How figure skates put dizziness on ice

According to Google, many of us want to know, “How do figure skaters not get dizzy?” That question trended during the recent Olympic Games and may do so again during the World Figure Skating Championships. To answer it, CNN turned to Johns Hopkins neuroscientist Kathleen Cullen, a member of the Kavli Neuroscience Discovery Institute. She studies how the brain processes motion and is an expert on the vestibular system, which senses head motion and helps us maintain our balance. (In a recent publication, for example, her team tested a longstanding theory about how the brain flexibly encodes information about voluntary movement.) Cullen told CNN how athletes have slowly trained their brains over time to avoid feeling dizzy after a spin: “There’s a really profound fundamental thing that happens in the brain of people like dancers or skaters over lots and lots of practice. And that’s basically a change in the way the brain is processing information.” The feeling of dizziness is the result of a difference between the brain and eye movement. Cullen suggested that skaters have learned to ignore the signals coming from the inner ear that suggest the body is still in motion, even once they’ve stopped spinning and their gaze is fixed.

Making memories last

At Rockefeller University's Kavli Neural Systems Institute, Robert Darnell studies the role of RNA-binding proteins in the mammalian brain. These proteins are important because they influence which genes are turned on or off during development and normal function. In a new study, Darnell and his team investigated the role of the RNA binding protein, FMRP, in pyramidal neurons, a cell type involved in learning and memory. FMRP is known to bind and regulate 900 different proteins, but it isn’t clear which ones it interacts with in pyramidal neurons and whether those proteins are the same in all parts of the cell.
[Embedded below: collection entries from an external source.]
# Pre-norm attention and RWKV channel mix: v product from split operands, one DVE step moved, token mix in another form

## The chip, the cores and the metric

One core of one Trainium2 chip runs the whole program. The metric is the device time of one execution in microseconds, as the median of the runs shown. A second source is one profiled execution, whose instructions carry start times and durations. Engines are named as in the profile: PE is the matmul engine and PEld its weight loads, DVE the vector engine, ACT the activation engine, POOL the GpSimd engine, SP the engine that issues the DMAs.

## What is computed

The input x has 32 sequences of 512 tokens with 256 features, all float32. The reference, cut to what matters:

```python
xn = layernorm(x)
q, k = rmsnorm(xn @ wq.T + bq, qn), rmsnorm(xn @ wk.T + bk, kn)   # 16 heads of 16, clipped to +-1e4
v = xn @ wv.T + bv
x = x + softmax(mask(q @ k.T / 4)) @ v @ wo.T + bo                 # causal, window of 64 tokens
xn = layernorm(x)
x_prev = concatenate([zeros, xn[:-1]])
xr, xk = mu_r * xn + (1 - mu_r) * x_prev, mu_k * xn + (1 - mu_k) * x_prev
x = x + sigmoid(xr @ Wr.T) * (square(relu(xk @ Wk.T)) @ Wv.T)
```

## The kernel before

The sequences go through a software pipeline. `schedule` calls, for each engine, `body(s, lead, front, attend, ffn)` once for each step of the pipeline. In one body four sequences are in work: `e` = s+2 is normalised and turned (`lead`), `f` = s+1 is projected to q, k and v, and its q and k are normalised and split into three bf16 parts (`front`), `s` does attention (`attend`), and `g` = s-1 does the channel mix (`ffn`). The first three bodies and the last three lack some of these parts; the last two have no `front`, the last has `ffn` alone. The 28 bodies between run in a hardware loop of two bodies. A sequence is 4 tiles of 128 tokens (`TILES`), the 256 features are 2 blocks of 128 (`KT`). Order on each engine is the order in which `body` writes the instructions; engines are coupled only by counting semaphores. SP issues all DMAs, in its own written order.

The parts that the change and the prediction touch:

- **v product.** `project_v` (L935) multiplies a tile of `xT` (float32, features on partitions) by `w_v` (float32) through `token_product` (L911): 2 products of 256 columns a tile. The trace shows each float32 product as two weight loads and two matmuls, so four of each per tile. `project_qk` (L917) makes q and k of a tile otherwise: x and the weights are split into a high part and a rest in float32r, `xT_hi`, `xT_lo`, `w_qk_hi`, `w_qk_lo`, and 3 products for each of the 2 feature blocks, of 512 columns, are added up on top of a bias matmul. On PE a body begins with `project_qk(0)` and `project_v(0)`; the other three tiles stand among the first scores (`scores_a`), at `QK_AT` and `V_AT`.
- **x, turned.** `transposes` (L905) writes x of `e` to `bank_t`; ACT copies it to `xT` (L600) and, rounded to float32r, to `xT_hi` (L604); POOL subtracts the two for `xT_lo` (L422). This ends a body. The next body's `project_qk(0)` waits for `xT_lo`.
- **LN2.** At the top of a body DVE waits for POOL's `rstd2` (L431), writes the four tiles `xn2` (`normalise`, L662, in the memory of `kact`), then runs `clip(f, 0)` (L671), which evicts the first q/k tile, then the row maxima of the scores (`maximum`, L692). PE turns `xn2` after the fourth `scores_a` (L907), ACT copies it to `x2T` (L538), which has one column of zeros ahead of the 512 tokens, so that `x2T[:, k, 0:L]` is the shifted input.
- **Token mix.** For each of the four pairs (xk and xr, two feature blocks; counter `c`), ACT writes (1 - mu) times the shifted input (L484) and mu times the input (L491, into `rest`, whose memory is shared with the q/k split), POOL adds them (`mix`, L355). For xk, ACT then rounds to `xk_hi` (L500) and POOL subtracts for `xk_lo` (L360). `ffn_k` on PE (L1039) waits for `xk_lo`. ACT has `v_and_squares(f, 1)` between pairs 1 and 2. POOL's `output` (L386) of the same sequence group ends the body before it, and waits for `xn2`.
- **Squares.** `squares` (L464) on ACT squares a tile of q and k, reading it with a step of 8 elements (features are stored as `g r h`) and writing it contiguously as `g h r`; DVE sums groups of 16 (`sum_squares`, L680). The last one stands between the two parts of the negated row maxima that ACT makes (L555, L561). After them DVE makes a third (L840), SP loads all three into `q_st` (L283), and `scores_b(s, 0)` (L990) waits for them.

The FMRP protein performs different functions in the cell bodies (yellow) and dendrites (red) of hippocampal memory neurons. Credit: Darnell Laboratory.

Neurons are complex cells with different functional compartments, yet they are rarely studied that way. Pyramidal neurons have elaborate dendritic trees, with branches that form connections with other neurons. These connections, or synapses, are thought to be where memories are formed. They can be far from the cell body and rely on having the right ingredients nearby to make synaptic proteins, including RNA binding proteins such as FMRP. When the researchers dissected cells and look at FMRP’s interactions, they found it plays a dual role in the cells. In dendrites, FMRP binds to RNAs that control the expression of synaptic proteins, influencing how the cell responds to inputs; in the cell body, FMRP binds to RNAs that encode regulatory proteins that broadly affect gene expression. The findings suggest there is a feedback loop between the cell body and the dendrites that could help fine tune the synaptic changes that support learning and memory.